The following Friday, 4 March 2024, was the scene of more Iraqi protests, called “Day of the Martyr”.

Iraqi Human Rights Activist, based in Amman, Jordan, gives a first-hand account of the event:

My dear Dirk:

You have been receiving bulletins from me throughout the day which I know full well, you find quite dry and without any feeling or sentiment – well now I am writing to you to let you know what it was really like watching and listening – watching all these thousands of young men and women as well as the old demonstrating peacefully and knowing full well they are going to be attacked, arrested and probably in some cases killed for no reason other than wanting freedom and dignity.

I was also listening to their fervour and anguish which literally brought me to tears and broke my heart probably for the umpteenth millionth time since the invasion and occupation of Iraq asking myself all the time how can the world be so blind and deaf – and for the past two weeks I have felt that the world is not only deaf and blind but dumb also, with a very few exceptions, of course!

We started the Martyr’s Day, for that is what the young people have called it, with the execution of a young married man being taken away in full sight of his young wife and children by a force called Battalion 24, formerly known as the infamous, Muthanna Battalion commanded by the very infamous Raheem Risen Al Baythani who has commanded this battalion in Abu Ghraib and has terrorized its citizens since he took over which is around 3 years ago – before that he was in command of Hay Al Jamia’a which he also terrorized – infact, he is famous for terrorizing the areas he has taken command of – I’ve heard that he tells the people that they are all his slaves!

The young man, Ahmed Inizie Al Hamdani was found executed a short while later just 50 meters from his home….., in the village of Al Hamdaniya in Abu Ghraib.

Of course, last night it was announced that the so called government had imposed a curfew from 12 o’clock midnight, last night, to 6.00 a.m. Saturday morning throughout Iraq. They had also imposed a curfew on all vehicles in Baghdad and in all Iraq’s cities.

The Tahrir Square demonstrators were beaten with electric truncheons and clubs and a chase took place in all the neighbouring side streets, hotels and buildings! A number of journalists and hoteliers were arrested. Chased by water cannon and looked on from above by helicopters! Watched also from the Turkish Restaurant building by this weeks new Death Squad - they were the people who gave commands and orders to the security troops to shoot and beat-up!  

In all the Iraqi cities people were threatened under pain of death and shoot to kill orders were given by police officers to their men in order to stop the demonstrations and yet people still came out and demonstrated in most of the cities – the most important of which were Baghdad, Mosul, Samarra, Basra, Najef, Diwaniya, Thiqar.
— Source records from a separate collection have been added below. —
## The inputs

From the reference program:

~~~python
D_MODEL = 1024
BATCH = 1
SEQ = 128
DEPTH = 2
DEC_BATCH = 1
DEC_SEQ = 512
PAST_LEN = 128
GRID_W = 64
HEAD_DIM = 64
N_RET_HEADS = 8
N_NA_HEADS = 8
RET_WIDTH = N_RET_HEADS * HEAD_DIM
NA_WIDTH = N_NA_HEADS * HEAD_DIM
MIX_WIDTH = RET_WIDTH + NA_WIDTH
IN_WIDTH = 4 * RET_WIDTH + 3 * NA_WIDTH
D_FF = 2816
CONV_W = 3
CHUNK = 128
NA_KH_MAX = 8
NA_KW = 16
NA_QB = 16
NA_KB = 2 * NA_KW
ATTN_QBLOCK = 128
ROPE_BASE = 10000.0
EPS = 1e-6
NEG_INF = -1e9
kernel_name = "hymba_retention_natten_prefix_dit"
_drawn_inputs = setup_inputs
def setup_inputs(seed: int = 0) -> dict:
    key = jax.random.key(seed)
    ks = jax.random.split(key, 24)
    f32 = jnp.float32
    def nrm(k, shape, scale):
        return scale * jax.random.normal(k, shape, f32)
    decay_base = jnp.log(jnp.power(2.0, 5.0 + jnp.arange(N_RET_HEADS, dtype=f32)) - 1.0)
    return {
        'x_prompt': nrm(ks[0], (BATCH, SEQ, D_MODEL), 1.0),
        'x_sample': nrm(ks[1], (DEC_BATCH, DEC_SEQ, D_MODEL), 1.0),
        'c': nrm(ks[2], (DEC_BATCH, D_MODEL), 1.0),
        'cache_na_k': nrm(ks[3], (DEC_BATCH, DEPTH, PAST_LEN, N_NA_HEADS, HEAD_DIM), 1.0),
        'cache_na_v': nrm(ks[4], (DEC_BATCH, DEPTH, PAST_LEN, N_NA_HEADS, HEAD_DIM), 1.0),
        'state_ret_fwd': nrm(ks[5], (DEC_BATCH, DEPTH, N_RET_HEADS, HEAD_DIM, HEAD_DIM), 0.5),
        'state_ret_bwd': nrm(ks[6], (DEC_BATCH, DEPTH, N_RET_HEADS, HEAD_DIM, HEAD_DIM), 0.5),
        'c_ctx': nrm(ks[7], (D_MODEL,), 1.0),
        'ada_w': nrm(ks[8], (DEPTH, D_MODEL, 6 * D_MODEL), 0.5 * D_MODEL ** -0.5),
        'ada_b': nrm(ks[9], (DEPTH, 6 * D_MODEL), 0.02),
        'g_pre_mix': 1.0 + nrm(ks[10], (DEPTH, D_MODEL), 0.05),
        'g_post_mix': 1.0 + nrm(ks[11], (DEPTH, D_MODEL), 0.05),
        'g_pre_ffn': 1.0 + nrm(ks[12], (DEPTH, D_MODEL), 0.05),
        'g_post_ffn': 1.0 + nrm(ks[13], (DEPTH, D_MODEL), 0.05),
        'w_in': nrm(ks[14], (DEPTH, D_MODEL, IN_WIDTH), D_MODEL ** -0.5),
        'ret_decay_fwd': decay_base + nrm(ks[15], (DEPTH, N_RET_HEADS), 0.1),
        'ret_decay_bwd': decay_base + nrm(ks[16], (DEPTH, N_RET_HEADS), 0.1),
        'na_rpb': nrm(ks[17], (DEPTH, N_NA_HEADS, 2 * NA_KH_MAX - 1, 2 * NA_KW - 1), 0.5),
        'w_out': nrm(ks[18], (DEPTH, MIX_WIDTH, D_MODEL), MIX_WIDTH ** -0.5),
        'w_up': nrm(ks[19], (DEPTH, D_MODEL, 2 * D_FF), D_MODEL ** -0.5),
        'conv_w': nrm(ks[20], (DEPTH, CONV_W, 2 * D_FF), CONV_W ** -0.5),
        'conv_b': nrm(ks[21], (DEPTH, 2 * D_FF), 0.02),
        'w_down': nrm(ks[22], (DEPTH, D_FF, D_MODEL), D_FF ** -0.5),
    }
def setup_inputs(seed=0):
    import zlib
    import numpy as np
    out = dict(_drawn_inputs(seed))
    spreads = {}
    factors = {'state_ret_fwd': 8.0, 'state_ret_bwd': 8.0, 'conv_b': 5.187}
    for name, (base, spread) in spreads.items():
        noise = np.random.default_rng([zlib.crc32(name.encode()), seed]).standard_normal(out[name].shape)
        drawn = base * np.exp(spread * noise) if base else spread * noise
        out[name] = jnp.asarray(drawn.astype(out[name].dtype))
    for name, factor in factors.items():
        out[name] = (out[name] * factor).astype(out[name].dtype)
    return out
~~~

They all sang about Maliki being a liar – it is amazing how this man is so much without dignity – hundreds and thousands of Iraqis have been singing a special song for him about his being a thief and a liar for the past 2 weeks – anyone else would have resigned and got out but not he.

There are a whole spate of songs about him and his regime of crooks and plunderers now – I will be sending you some very soon.
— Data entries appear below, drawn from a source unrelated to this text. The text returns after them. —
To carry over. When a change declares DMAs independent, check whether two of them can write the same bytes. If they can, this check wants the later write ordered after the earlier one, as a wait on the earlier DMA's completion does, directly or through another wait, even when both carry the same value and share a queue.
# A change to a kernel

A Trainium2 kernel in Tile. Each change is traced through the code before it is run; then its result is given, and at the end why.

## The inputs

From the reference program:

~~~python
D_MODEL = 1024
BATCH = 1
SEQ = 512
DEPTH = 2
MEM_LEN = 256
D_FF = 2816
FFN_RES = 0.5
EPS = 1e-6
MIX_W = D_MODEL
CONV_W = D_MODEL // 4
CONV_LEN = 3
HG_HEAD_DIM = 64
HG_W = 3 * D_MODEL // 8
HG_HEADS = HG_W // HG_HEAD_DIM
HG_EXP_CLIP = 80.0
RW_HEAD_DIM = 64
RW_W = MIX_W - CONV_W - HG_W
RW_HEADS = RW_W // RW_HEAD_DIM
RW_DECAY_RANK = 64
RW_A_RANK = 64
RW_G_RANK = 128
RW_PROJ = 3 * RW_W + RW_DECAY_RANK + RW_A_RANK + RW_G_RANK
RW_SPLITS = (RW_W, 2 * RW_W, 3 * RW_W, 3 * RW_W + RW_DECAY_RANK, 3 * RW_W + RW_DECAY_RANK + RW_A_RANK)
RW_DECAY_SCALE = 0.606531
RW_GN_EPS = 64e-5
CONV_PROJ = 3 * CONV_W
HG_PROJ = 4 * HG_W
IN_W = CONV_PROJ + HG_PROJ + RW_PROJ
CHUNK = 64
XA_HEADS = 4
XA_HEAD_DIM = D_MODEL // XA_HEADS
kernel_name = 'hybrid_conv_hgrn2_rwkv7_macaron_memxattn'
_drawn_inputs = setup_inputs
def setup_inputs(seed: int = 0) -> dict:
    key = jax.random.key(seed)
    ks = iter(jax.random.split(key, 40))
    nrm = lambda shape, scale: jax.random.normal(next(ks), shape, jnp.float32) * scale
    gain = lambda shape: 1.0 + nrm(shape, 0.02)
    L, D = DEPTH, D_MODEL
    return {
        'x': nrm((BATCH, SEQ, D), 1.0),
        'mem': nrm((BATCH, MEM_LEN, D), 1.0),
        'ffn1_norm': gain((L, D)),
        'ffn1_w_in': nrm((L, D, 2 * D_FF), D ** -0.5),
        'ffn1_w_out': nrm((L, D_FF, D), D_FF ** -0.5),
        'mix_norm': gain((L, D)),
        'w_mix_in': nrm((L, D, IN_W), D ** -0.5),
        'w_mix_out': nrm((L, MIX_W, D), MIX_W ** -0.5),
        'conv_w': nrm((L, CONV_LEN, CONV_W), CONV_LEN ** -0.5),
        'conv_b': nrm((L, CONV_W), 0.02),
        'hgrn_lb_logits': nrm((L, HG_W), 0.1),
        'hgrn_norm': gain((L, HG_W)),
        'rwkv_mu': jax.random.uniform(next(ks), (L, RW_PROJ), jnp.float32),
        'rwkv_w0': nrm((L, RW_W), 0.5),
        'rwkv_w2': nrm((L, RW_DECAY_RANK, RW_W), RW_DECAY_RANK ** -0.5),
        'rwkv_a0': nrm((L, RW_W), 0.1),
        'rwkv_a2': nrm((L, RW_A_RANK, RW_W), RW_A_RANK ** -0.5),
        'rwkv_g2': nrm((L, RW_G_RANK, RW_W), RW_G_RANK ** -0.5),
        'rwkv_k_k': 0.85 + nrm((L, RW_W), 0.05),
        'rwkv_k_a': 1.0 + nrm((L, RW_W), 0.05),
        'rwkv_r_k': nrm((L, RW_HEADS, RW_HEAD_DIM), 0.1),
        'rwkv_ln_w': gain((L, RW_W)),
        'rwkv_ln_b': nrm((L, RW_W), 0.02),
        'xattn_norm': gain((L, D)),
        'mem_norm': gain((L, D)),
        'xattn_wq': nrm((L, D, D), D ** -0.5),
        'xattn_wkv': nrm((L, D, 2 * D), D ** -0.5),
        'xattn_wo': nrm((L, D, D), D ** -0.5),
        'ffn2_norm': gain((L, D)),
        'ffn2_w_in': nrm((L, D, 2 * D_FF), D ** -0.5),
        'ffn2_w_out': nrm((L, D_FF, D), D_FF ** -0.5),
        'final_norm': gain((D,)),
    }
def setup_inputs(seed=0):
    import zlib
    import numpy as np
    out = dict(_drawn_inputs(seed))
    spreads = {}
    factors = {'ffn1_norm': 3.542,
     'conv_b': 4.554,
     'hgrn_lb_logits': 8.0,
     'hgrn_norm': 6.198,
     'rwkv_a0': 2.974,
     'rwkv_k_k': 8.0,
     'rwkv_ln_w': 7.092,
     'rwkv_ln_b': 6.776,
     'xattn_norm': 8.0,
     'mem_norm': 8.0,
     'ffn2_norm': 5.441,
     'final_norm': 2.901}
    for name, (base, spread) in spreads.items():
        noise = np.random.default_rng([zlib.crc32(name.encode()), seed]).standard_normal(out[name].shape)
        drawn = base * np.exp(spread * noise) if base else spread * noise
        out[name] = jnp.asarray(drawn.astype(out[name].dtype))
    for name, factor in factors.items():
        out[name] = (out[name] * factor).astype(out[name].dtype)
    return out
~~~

Sulaimaniya – yes, I must never forget Sulaimaniya – brave Sulaimaniya who has paid so expensively for its revolt against corruption and oppression and who started all of this …. 3 days ago it gave its youngest – a 12 year old boy.

We, too, paid – we too paid – today a young girl was shot by a sniper in Samarra – and the snipers are all members of the Iranian Quds Army who were positioned on the top of buildings.

Today, the brave men of Mosul have decided to stage a sit in which they will not give up until their demands are met – they are holding it in the Sports Stadium.   The neighbouring families have started keeping them supplied with food and water.

Already Mosul has paid up so many young lives – I will soon be sending you a list of the young people killed by security forces.

The press, as usual suffered today – three members of the press were attacked so badly by the security forces in Basra that they ended in hospital and a fourth was also attacked – we saw blood streaming from their heads and faces. One of them said that he was told that he was an enemy of society!

The press also suffered in Tahrir Square. One journalist told that they were in touch with the UN representative in Baghdad and had given him a detailed report – I find the whole idea of the UN very amusing – there is an old proverb in Arabic, Dirk – which more or less says that you may go on calling but there is no life in the person you are calling and a stone would answer you had you called it!

The press were barred from cities like Tikrit and Hawija was totally surrounded by the army and the police.

I listened to an old Imam from Kirkuk calling everyone to fight oppression of the Ashawiss in Kirkuk and the oppression of the huge army that has occupied Iraq – he made the tears come to my eyes and broke my heart – I listened to an old resistance fighter reminding the new Pontius pilates and Judas Escariots of the 21st century – Dr. Salman Al Jumaili and Dr.Rafi’i Al Essawi who sold their country, their people and their religion for a handful of silver and for a chair; he also encouraged the people to continue their fight and told us that we will soon liberate ourselves.   He was marvellous – both these men were marvellous - their voices and words still ring in my ears.   I also heard a young man addressing Maliki and telling him that he really is the most dismal of cowards – he was so frightened of people demonstrating peacefully and felt that it was essential to take such draconian measures and he wondered what he would do had these people been carrying arms; he paused for a minute and then told him we soon will!

Women – oh so many women demonstrated and so many women spoke and encouraged the young people of Iraq to go on with their brave fight – one of these women said that she had lost 3 sons – ,that no one should be frightened of Maliki and that his days are numbered – yes, it was quite an emotional day – something I don’t like expressing except to the people closest to my heart, as you well know- the people who stood by and suffered with us for our suffering for the slow murder of Iraq.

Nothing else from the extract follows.